Por entre as folhas de uma tintureira espreita uma corriola-campestre Convolvulus arvensis.

Continuando o percurso encontro uma pequena ponte, não encontro referências mas tem um aspecto antigo.

Mais acima um pequeno canavial Arundo donax, mais uma espécie invasora, esta proveniente da parte ocidental da Europa e do continente Asiático.

Chego a uma antiga azenha em ruínas, por lá encontro umas pessoas na “apanha da azeitona”, engraçado que por baixo do pano estava a marca do percurso pelo que ia seguindo por outro caminho.

Sigo por uma antiga levada junto à Ribeira das Sarnadas, um caminho algo engraçado e em certas parte com vegetação abundante. No final começo a afastar-me da ribeira, para mim esta é a parte mais aborrecida pois passo por uma zona de eucaliptal.

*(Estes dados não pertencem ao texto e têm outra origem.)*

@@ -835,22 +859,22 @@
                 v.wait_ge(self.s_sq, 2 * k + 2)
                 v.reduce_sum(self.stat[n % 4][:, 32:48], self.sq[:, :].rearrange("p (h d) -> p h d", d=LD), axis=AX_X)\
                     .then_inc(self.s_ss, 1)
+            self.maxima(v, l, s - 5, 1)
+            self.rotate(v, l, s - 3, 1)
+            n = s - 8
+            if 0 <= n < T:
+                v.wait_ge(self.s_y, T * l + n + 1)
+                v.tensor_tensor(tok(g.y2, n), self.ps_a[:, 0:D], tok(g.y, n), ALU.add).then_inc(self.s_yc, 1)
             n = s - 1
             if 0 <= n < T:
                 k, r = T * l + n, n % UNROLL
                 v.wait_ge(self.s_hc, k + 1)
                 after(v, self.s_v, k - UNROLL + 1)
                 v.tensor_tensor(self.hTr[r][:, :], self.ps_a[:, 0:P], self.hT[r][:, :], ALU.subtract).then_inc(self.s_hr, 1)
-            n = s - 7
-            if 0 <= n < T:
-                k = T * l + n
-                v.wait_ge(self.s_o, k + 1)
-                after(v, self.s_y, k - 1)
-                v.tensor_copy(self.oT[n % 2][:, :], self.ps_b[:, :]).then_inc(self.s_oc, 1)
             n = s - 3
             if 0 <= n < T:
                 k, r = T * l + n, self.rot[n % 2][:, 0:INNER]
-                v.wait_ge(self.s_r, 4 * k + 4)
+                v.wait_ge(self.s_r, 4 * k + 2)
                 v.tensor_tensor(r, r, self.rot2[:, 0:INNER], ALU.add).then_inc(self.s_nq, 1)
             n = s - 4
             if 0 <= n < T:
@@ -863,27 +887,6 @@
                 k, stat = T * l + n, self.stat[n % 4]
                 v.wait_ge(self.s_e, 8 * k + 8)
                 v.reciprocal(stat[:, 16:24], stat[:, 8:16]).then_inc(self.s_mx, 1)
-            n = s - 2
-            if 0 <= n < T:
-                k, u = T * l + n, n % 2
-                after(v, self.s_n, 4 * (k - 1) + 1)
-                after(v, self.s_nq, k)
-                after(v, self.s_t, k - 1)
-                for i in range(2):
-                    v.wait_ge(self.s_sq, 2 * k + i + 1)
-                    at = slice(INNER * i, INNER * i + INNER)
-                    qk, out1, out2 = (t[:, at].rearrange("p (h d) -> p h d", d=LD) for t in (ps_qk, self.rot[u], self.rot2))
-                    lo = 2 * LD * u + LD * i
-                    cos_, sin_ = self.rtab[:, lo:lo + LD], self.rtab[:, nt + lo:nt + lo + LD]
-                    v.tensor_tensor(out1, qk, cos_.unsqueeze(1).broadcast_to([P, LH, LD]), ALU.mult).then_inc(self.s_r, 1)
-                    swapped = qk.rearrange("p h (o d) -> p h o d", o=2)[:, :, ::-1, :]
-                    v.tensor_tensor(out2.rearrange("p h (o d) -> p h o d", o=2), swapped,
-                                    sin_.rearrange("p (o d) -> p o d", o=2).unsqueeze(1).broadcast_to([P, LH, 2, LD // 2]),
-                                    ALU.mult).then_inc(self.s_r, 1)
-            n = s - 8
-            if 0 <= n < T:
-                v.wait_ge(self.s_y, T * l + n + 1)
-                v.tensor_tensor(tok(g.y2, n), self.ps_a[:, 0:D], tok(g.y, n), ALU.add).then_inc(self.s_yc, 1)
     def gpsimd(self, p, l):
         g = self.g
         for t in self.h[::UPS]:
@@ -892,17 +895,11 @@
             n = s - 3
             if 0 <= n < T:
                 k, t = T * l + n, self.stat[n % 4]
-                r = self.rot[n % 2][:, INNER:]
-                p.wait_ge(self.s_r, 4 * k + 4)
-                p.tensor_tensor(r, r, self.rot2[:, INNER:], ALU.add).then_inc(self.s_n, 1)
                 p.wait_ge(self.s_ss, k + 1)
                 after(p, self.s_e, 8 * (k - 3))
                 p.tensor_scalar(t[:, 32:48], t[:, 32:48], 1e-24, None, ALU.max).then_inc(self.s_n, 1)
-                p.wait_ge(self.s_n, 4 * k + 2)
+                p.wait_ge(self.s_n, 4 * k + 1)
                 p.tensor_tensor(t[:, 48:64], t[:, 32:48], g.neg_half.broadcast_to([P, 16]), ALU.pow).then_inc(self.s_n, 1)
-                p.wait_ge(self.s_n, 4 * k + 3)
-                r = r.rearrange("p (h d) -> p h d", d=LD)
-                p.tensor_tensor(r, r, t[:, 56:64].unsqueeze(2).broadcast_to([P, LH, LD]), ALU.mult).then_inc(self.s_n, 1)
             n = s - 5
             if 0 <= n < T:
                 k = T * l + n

Enquanto caminho vou observando a paisagem sempre em busca de algo…

Ao chegar ao alto de Entrevinhas encontro quatro marcos na paisagem, são moinhos de vento que não mentem que estas paisagens viveram de outras culturas em tempos mais antigos.

Passo por dentro da pequena aldeia e sigo por um estradão passando por algumas quintas que já viram melhores dias. Surpreendo-me ao encontrar um carvalho, este local deveria estar com milhares, mas o contínuo maneio do homem por estes lados levou-o praticamente à extinção.

A cada esquina a natureza vai-me surpreendendo, ora pelas paisagens, ora pela sua fauna ou flora.

Mais uns kilometros e finalmente chego ao ponto de partida. Mais umas fotografias e dou a caminhada por terminada.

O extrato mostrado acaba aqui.